"I think private market is overvalued." This direct assertion from Imran Khan, founder and chief investment officer of Proem Asset Management, set the tone for a recent candid discussion with Gunjan Banerji, co-host of WSJ's Take On The Week and Lead Writer for Live Markets. Their conversation delved into the fervent AI trade, the driving forces of market speculation, and the herd mentality influencing investment in highly capitalized private entities like OpenAI and SpaceX. Khan's analysis provided a sobering counterpoint to the prevailing exuberance, highlighting significant valuation disparities and underlying risks.

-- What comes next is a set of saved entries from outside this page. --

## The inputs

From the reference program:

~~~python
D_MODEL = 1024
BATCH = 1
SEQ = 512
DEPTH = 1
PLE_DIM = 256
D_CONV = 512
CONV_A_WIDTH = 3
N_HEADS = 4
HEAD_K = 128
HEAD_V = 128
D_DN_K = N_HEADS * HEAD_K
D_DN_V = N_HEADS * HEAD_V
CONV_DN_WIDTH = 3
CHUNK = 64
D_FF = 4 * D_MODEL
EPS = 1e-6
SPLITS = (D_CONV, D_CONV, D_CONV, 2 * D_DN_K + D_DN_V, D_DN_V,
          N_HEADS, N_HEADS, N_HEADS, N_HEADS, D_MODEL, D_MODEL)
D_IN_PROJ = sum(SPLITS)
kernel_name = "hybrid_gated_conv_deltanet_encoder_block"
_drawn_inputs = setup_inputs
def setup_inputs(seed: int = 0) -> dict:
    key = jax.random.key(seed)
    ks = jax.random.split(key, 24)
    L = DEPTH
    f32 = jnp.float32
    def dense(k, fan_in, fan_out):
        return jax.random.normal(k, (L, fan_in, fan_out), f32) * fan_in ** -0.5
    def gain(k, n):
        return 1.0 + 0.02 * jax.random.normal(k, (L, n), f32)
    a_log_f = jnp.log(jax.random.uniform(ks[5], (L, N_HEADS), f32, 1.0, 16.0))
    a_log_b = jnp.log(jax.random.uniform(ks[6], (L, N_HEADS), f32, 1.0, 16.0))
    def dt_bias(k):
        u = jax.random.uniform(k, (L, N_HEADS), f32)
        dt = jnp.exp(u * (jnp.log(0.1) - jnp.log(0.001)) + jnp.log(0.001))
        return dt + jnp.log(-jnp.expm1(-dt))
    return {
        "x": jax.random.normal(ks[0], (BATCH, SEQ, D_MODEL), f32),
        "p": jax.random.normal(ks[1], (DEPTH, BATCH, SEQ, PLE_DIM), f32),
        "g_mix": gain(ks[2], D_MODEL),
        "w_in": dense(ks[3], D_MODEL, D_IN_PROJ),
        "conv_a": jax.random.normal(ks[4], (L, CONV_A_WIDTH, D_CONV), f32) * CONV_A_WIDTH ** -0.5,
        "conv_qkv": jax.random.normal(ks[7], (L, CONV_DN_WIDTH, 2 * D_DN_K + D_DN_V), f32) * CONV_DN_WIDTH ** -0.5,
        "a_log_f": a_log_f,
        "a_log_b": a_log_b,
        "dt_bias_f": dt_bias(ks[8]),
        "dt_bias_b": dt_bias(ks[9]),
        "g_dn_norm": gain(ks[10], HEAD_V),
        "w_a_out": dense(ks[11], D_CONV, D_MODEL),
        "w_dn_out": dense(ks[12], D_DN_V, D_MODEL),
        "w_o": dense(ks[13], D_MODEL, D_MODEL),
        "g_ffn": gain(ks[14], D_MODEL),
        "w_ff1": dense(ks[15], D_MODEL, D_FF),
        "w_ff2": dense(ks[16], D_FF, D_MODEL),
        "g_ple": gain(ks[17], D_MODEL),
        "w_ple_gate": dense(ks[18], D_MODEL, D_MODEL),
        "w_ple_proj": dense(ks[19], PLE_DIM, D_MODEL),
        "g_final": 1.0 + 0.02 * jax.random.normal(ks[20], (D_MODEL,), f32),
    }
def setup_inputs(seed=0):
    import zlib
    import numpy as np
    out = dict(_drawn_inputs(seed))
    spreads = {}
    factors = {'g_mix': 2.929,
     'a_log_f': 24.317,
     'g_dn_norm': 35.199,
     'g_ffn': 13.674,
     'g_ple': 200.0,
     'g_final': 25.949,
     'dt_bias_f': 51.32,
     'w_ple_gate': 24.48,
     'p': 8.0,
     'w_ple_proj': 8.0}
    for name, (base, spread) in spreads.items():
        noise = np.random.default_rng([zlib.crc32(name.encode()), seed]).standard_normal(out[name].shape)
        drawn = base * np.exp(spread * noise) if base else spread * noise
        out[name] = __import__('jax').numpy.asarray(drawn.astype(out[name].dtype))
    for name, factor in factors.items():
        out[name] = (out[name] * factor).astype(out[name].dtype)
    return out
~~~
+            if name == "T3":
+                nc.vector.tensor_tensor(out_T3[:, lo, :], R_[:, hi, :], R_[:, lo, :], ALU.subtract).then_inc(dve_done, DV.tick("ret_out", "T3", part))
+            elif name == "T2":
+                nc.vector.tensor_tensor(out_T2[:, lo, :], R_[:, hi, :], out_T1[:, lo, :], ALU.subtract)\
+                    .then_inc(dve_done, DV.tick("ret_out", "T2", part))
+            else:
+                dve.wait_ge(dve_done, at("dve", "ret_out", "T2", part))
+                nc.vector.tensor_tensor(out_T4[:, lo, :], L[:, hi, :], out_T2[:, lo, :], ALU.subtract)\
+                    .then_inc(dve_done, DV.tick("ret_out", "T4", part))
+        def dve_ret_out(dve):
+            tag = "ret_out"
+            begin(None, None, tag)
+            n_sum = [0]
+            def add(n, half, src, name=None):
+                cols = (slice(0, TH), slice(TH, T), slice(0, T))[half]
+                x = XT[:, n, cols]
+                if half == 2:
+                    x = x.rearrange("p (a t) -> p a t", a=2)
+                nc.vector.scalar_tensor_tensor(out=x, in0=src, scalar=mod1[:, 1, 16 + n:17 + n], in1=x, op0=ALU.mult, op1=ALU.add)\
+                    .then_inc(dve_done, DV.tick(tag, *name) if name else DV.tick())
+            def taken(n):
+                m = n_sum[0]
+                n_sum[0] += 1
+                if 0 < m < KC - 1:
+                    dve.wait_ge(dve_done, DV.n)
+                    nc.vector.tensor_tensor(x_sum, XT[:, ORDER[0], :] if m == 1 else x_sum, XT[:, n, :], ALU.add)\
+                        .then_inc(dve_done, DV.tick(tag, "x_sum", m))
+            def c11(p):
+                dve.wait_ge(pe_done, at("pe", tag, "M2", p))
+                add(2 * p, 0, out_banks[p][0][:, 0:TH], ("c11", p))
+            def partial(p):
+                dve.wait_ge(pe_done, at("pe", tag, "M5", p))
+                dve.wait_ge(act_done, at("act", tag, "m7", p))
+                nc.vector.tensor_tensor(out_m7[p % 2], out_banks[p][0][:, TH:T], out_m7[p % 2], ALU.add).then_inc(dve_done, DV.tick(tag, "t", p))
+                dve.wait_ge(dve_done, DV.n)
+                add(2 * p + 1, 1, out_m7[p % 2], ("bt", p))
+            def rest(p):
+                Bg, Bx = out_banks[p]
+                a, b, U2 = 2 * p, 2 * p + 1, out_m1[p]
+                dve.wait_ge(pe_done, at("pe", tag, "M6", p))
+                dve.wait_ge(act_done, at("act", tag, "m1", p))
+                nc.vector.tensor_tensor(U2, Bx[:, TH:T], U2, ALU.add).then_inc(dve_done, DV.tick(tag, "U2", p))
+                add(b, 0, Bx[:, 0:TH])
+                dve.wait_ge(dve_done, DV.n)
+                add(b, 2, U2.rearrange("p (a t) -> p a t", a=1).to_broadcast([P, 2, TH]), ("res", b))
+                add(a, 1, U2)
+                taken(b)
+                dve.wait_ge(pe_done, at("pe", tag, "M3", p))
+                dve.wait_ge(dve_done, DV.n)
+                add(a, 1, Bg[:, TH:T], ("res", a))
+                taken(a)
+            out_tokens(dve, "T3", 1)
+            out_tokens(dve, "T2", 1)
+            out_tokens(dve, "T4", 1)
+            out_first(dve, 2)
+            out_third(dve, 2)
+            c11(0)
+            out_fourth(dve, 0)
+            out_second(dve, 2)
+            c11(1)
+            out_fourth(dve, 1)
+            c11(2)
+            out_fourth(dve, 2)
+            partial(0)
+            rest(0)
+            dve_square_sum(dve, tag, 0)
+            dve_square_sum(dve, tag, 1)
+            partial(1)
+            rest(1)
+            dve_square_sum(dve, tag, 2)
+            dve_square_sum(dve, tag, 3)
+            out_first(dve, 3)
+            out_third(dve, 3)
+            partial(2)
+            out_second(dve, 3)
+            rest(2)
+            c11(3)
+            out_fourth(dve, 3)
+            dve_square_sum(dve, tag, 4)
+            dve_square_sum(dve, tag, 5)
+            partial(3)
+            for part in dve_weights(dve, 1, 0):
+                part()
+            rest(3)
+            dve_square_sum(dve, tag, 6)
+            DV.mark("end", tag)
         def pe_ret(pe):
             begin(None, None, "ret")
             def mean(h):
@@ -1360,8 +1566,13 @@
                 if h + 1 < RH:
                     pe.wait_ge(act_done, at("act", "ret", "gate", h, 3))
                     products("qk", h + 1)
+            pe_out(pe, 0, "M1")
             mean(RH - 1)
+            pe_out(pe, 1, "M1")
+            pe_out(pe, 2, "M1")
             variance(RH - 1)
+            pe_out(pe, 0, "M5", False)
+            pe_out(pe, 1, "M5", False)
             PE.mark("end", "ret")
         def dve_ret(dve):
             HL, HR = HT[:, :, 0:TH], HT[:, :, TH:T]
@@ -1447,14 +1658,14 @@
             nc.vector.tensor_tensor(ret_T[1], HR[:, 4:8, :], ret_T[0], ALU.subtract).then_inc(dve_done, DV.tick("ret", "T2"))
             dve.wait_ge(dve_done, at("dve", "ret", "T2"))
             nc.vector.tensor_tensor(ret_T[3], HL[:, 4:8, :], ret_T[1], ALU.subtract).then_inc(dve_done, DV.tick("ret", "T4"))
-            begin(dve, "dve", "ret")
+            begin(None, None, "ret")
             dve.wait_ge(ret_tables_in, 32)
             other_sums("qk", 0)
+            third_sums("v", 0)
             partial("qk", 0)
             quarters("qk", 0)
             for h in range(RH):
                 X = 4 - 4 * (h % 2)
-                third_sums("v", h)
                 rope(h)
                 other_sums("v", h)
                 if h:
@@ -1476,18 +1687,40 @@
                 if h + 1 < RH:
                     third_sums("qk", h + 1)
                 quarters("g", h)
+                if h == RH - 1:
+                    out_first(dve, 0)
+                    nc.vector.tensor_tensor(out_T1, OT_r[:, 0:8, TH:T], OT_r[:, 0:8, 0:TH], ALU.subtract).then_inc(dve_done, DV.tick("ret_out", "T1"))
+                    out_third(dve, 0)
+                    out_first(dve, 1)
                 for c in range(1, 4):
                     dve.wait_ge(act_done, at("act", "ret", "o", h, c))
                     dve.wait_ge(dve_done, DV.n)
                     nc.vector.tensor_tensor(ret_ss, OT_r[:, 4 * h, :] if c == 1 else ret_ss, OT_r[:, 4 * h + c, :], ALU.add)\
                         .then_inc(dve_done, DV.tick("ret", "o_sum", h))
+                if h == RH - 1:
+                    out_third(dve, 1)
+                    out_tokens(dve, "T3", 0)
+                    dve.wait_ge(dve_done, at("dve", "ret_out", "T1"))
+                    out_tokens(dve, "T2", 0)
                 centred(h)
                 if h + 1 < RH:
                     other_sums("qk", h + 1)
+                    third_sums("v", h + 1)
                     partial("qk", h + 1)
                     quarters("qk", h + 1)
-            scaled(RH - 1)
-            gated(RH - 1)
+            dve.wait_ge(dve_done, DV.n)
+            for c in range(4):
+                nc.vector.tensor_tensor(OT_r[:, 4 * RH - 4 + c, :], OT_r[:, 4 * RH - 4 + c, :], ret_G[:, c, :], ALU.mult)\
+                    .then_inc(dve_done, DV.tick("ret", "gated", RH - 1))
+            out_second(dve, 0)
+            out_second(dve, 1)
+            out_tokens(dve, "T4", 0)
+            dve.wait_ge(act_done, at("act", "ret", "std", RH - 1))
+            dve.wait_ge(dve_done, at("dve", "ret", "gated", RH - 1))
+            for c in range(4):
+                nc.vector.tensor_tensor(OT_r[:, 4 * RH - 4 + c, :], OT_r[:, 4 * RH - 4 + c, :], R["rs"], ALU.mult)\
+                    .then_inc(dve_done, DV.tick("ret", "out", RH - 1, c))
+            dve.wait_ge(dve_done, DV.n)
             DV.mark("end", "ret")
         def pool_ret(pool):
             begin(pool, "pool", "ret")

Khan raised pointed questions regarding the sustainability of current valuations, particularly for companies perceived to hold dominant market positions. Taking SpaceX as a prime example, he challenged the premise of investing at peak valuation for a company already enjoying substantial market share. He asked, "Are you investing in a company that has peak market share with a peak multiple?" This query underscores a critical insight: when a company's market penetration is already extensive and its valuation reflects maximum potential, the runway for outsized future returns for new investors becomes inherently limited.
Such monopolies are rarely sustainable in B2B industries. Governments and large enterprises inherently seek to diversify their critical suppliers. Khan articulated this concern, stating, "I just can't imagine a world that a decade from now, that every country in the world have this kind of concentration risk with one company." This perspective suggests that even if a company like SpaceX currently dominates, strategic imperatives for national security, supply chain resilience, and competitive market dynamics will inevitably foster new entrants or bolster existing rivals, eroding singular market control.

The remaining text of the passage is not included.